Overlap is a patch, not a strategy
Overlap (repeating the last N tokens of one chunk at the start of the next) is the standard remedy for the boundary problem, and it is a weak one. Overlap helps when a meaningful unit straddles a boundary by a little, because the straddling content appears in both chunks. But overlap is a blunt patch applied uniformly, and it does not know where the real boundaries are. It cannot tell that a clause's exception is 200 tokens away rather than 50. It also costs you: overlapping chunks store and embed duplicate content, inflate your index, and produce near-duplicate retrieval results that crowd the candidate set with copies of the same passage.
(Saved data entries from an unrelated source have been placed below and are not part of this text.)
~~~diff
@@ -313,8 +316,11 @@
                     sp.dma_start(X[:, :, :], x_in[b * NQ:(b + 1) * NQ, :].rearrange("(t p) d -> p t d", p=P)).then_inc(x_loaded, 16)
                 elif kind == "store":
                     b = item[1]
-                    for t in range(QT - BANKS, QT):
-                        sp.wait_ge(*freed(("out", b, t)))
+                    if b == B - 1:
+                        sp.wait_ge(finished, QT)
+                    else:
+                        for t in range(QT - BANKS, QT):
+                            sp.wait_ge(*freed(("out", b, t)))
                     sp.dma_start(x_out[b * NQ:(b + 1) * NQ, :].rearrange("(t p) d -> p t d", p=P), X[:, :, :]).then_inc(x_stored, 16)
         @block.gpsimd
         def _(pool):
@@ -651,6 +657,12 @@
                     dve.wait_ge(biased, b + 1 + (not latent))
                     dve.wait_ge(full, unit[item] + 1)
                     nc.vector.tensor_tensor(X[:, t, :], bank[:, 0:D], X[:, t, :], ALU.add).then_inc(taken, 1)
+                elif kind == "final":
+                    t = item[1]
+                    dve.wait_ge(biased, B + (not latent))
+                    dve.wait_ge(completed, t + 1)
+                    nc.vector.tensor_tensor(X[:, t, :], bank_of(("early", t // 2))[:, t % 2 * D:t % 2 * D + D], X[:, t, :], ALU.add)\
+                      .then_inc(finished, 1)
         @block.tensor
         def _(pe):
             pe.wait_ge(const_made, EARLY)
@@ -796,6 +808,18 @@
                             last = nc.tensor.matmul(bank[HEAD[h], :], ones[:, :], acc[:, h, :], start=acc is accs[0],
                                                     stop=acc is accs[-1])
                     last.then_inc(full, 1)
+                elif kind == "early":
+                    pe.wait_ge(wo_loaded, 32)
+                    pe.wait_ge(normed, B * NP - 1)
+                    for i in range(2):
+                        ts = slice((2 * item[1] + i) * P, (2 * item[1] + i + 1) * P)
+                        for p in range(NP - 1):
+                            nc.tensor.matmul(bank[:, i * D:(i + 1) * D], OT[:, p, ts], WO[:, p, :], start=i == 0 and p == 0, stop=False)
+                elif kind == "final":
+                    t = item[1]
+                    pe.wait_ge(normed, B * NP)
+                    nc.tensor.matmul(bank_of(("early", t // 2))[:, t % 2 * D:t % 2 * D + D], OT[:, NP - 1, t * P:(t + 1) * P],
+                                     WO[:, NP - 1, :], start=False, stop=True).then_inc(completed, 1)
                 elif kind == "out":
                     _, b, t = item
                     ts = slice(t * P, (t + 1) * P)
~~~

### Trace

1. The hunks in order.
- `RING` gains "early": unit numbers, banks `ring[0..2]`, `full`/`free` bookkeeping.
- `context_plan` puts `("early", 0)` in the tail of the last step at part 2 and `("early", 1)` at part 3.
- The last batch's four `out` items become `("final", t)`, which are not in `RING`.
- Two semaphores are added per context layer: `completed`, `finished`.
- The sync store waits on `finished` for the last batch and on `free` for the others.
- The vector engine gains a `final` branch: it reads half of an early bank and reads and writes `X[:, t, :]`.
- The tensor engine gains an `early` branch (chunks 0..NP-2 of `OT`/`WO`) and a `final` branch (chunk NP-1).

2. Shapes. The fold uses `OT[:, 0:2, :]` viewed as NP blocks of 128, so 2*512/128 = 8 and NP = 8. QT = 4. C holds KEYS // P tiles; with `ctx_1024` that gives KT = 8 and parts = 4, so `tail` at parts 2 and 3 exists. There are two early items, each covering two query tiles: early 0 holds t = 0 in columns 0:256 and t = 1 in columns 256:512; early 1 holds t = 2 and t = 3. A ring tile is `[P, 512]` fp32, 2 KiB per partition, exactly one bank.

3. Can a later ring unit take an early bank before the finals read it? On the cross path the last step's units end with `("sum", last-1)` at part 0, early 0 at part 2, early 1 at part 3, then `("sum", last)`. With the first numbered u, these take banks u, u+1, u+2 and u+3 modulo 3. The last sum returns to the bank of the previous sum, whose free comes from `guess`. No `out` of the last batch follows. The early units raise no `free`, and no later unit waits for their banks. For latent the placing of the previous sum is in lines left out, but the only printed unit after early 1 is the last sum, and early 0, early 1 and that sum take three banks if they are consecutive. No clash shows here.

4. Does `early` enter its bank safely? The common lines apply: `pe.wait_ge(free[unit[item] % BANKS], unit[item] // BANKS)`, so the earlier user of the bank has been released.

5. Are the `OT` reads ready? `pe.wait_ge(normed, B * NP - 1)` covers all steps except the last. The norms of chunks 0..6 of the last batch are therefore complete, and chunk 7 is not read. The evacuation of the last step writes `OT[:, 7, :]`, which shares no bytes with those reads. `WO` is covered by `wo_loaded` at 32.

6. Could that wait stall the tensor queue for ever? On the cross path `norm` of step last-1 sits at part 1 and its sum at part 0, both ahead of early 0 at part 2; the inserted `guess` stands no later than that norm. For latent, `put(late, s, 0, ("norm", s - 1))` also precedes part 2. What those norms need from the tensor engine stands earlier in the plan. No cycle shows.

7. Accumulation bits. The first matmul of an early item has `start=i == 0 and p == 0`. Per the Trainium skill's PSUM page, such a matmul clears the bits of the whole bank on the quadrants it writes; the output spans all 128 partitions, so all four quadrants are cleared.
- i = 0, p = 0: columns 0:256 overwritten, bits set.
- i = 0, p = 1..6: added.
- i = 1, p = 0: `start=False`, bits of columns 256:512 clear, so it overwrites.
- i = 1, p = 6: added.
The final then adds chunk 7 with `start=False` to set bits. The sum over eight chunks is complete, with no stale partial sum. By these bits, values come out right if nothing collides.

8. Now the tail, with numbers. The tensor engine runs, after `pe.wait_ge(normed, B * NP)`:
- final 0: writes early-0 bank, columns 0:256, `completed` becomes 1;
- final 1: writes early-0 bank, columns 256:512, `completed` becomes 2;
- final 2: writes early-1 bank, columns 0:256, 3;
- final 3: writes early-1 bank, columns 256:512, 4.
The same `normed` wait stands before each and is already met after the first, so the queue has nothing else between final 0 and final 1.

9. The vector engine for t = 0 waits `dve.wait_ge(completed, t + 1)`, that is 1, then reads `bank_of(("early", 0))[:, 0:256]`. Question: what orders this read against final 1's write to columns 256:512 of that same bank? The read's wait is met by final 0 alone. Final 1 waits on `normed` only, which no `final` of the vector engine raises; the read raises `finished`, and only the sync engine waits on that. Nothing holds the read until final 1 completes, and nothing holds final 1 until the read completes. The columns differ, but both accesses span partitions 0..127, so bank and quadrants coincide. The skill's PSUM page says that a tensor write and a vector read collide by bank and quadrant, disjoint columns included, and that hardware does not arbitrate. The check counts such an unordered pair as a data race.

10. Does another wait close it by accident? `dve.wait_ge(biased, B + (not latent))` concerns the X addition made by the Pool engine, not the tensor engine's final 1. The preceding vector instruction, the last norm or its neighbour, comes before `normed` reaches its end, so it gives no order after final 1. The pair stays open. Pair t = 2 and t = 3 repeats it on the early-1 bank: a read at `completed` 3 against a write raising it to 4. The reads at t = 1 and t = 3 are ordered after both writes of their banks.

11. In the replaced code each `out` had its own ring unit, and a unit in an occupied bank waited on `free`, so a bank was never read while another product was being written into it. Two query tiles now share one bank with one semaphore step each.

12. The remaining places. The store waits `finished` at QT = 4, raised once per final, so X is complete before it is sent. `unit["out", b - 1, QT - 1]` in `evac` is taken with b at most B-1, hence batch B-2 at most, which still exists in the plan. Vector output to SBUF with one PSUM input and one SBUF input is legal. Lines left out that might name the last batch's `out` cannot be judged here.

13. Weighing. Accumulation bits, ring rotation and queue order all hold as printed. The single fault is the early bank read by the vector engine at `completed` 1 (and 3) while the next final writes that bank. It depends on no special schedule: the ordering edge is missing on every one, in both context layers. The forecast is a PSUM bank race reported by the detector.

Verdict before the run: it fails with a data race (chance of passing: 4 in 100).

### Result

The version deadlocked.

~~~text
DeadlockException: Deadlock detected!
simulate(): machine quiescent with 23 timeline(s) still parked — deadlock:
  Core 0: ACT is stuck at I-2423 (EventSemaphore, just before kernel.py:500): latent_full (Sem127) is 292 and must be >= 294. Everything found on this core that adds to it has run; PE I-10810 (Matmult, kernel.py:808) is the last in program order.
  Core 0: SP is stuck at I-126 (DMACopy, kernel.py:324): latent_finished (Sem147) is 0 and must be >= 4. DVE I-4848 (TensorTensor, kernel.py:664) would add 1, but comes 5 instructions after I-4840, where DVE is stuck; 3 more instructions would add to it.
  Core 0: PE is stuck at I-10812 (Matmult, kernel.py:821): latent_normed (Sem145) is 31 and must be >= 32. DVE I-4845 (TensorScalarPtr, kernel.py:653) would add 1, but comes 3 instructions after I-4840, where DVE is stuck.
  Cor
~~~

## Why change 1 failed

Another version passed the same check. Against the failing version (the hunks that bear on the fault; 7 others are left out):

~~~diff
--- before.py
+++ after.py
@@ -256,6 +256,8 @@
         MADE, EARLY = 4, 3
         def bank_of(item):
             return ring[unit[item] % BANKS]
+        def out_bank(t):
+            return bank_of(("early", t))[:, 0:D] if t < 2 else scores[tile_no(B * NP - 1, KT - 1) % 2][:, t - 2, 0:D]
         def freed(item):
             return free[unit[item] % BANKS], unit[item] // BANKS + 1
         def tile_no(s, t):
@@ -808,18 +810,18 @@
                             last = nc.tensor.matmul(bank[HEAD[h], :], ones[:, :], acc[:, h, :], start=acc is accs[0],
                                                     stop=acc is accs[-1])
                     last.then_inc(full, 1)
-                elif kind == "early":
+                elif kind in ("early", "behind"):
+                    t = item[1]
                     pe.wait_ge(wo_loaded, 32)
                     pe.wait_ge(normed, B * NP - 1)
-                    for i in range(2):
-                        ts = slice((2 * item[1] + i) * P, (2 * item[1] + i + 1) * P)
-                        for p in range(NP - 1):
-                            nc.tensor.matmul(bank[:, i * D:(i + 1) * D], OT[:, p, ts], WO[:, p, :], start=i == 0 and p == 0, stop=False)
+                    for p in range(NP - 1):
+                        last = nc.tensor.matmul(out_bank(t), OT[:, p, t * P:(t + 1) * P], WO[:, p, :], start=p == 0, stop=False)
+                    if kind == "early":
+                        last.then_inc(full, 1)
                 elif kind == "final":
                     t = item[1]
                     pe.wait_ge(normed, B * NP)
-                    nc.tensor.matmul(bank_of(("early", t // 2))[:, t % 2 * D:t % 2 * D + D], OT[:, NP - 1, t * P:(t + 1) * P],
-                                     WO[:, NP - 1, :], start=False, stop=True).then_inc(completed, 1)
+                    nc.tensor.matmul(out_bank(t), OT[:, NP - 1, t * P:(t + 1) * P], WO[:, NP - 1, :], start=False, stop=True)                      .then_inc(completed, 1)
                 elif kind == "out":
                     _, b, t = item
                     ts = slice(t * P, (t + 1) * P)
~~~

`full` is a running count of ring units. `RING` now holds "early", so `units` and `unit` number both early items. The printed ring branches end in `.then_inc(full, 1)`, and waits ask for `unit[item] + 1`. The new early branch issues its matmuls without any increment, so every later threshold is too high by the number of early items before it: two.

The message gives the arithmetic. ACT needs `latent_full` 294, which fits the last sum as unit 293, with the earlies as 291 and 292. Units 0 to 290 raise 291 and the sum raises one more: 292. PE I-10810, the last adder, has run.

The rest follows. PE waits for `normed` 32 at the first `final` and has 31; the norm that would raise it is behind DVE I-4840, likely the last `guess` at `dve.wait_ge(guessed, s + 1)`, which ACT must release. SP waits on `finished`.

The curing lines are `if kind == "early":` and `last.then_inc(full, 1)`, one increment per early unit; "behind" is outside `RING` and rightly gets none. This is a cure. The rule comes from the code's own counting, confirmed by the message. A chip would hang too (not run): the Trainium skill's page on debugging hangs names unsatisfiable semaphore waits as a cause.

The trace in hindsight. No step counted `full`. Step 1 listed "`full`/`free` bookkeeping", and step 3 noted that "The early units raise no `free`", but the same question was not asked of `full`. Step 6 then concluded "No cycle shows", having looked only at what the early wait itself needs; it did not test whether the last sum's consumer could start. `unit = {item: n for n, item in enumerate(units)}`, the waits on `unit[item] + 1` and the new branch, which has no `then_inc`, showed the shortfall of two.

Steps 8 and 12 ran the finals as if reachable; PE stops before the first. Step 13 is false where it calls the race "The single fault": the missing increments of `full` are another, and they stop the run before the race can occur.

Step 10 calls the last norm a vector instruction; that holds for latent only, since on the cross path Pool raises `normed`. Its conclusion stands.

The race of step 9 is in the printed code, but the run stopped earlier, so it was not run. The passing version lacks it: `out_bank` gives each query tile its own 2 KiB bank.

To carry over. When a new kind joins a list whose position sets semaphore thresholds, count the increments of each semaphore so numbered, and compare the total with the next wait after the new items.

Use overlap sparingly, as insurance on top of structural chunking, not as a substitute for it. A small overlap (enough to keep a sentence whole across a boundary) is reasonable. Large overlap is a sign that your boundaries are in the wrong place and you are papering over it with duplication. Fix the boundaries instead.
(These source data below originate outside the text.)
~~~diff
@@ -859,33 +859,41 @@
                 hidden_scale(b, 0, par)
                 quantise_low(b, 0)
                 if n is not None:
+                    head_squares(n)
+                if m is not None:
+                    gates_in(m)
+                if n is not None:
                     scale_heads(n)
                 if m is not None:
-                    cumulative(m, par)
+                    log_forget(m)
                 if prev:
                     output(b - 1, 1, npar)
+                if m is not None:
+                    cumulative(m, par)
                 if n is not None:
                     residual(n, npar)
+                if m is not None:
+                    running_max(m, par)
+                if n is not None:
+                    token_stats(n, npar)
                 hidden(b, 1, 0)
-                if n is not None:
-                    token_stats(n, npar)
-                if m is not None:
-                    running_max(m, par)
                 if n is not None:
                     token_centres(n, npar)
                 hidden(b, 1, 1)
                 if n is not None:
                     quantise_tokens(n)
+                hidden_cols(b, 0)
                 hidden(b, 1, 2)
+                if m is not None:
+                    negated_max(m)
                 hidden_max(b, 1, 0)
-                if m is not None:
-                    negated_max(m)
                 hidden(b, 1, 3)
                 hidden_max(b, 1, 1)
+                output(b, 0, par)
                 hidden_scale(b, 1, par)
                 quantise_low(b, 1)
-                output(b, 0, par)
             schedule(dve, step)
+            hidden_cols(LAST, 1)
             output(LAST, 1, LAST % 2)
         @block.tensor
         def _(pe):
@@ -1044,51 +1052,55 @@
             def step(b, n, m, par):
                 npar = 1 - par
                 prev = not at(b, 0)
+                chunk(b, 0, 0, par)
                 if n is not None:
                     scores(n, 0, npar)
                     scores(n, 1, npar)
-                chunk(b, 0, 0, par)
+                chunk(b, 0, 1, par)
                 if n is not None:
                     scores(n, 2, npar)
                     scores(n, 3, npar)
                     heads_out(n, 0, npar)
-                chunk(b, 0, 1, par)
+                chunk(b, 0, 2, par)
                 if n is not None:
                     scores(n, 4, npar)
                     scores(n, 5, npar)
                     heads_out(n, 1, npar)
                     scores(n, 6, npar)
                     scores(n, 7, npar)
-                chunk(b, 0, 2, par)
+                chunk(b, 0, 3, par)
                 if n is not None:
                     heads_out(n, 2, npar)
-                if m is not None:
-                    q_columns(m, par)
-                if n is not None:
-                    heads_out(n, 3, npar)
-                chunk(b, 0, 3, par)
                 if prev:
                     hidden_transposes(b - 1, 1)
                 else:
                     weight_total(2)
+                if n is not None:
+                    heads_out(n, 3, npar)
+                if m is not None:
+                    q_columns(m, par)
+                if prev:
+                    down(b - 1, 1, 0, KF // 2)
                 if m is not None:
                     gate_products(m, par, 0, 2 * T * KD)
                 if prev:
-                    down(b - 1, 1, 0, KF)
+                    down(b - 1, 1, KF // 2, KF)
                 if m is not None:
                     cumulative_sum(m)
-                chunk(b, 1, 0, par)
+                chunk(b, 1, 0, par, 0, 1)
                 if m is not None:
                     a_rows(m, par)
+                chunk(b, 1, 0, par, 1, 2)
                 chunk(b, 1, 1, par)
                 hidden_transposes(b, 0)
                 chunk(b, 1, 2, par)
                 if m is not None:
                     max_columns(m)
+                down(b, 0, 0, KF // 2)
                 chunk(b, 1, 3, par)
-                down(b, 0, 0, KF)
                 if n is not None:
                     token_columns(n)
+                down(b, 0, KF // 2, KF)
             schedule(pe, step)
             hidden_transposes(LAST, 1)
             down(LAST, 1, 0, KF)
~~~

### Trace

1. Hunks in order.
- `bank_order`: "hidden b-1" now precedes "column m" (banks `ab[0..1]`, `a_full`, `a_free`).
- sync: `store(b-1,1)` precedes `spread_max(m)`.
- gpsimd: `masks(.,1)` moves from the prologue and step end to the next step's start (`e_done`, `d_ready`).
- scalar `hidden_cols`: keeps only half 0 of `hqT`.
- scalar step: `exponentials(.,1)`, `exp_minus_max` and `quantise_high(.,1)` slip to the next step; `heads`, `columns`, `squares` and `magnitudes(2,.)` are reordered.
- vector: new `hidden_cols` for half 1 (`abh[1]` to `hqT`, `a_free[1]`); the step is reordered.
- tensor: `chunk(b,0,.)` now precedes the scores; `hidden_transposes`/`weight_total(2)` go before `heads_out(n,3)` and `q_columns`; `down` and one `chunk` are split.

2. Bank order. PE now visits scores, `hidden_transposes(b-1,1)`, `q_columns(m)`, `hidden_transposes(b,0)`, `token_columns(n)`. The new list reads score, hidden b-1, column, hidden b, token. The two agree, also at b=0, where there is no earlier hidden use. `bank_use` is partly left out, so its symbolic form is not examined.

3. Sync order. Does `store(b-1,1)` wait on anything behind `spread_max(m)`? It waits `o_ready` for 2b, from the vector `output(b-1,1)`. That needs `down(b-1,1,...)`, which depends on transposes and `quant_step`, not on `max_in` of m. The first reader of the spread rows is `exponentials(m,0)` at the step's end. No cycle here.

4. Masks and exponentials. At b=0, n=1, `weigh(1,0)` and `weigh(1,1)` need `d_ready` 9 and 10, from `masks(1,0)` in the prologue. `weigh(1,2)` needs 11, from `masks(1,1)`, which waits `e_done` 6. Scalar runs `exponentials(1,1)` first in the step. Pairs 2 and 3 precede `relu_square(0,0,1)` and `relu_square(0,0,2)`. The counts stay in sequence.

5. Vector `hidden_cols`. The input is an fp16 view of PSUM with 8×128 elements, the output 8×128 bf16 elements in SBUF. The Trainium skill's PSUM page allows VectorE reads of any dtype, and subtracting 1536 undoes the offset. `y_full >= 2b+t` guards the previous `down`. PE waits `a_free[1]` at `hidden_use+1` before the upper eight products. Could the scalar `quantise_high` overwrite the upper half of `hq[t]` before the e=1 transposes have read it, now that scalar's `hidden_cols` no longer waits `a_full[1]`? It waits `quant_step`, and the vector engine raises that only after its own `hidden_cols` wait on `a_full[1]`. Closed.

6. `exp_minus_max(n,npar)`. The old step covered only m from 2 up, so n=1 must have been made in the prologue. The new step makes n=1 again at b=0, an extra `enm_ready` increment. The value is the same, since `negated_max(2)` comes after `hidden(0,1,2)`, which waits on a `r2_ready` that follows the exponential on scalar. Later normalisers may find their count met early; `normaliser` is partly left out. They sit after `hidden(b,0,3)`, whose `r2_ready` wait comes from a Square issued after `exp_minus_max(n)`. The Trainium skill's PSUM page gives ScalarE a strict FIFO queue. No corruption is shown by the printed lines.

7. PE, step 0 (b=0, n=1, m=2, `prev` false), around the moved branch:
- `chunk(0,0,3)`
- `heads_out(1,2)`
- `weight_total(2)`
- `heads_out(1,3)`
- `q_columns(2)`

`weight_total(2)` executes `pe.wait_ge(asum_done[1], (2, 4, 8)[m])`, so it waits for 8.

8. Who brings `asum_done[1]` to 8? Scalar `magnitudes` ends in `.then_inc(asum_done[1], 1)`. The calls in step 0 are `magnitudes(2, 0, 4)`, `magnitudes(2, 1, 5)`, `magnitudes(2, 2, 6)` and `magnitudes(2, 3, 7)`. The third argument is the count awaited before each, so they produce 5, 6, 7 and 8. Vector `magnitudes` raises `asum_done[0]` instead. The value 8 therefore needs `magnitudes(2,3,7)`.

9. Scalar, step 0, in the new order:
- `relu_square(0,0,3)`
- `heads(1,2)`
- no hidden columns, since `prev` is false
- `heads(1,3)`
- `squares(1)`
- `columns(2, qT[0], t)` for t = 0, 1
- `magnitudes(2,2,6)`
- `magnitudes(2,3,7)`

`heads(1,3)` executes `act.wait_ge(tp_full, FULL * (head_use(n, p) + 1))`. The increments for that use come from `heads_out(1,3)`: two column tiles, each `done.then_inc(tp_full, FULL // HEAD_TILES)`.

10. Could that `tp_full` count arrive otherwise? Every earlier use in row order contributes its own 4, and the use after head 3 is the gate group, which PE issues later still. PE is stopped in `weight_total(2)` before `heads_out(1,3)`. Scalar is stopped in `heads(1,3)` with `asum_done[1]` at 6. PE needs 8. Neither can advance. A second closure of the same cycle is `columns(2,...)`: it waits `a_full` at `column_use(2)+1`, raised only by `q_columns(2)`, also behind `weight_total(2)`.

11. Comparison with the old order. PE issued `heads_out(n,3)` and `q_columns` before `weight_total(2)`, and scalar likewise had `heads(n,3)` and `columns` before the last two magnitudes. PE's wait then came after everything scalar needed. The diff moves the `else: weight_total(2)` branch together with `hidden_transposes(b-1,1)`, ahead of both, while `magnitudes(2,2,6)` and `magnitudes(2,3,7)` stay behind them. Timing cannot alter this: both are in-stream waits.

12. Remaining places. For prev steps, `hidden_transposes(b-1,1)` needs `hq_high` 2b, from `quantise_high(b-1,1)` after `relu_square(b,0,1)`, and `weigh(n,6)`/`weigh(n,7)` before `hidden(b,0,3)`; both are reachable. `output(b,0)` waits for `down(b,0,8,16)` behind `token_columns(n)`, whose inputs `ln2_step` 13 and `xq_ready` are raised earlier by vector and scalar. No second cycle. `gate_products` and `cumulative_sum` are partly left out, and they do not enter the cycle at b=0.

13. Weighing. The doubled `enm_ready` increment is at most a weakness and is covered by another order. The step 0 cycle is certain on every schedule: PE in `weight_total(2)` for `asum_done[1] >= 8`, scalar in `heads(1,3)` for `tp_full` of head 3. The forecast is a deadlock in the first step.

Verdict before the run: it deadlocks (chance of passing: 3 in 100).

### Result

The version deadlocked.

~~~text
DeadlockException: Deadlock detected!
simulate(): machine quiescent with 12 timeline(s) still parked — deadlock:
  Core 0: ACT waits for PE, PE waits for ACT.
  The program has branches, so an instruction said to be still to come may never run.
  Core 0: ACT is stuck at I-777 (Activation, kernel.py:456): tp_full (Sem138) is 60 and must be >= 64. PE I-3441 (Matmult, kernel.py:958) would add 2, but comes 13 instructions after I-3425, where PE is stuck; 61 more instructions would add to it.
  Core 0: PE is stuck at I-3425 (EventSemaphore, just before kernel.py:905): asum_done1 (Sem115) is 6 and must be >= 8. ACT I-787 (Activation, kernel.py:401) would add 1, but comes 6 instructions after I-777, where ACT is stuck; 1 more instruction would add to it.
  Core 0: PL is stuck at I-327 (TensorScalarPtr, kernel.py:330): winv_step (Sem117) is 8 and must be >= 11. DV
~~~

Hierarchical chunking for documents that get reorganized
Here is the problem that "documents that won't sit still" creates. A document is not just edited at the sentence level; it gets reorganized. Sections move. A long article gets split into three. Three short articles get merged into one. If your chunks are flat, every reorganization invalidates a swath of chunk IDs, breaks citations, and forces a full re-chunk and re-embed of the affected documents. And the model, retrieving a leaf chunk, has no idea where in the document it came from after a reorg.
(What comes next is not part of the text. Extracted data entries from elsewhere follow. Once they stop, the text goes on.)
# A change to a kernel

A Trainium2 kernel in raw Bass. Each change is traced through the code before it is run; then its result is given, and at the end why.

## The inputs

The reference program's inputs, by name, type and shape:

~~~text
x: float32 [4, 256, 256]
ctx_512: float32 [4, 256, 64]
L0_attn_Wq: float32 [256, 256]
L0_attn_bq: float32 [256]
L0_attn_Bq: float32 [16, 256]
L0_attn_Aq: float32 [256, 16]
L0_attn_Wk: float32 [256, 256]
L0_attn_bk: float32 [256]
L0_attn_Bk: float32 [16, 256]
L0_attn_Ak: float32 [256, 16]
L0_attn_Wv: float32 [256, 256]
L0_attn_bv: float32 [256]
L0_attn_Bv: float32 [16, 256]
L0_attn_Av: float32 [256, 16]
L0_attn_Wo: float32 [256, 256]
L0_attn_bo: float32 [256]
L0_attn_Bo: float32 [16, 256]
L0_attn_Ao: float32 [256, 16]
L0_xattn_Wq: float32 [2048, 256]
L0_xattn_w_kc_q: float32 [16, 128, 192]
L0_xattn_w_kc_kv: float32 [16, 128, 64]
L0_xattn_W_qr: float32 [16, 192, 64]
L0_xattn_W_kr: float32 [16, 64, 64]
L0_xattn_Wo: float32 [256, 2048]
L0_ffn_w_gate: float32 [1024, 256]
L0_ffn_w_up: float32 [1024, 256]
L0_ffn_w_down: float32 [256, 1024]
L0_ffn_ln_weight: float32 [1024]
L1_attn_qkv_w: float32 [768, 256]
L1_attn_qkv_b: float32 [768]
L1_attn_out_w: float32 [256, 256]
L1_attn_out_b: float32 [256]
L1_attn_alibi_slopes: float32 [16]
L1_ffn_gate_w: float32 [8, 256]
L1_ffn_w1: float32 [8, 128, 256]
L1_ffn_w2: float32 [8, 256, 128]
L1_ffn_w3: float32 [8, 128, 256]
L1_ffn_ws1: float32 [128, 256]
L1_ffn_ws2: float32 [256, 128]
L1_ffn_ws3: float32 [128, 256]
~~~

Hierarchical chunking addresses both. You keep the heading hierarchy as a tree and attach each chunk's path, exactly the path field from the parsing chapter. A chunk knows it lives at "Billing > Refunds > Annual plans." This buys you two things. First, the model retrieving that chunk gets the breadcrumb for free, so an isolated paragraph is no longer context-free; it carries its location. Second, when a document is reorganized, you can often re-attach chunks to their new path rather than re-chunking blindly, and citations can point at a stable section path rather than a fragile character offset.
Some teams take this further with a parent-child or small-to-big approach: retrieve on small, precise chunks for matching accuracy, but pack the larger parent section into the context for the model to read. The small chunk is what ranks; the parent is what the model gets. This directly serves the Chunk Boundary Test: small chunks satisfy "not too diluted" for matching, while the parent satisfies "enough context" for generation. It is more machinery, and worth it when precise matching and rich context are both required, such as in dense technical or legal corpora.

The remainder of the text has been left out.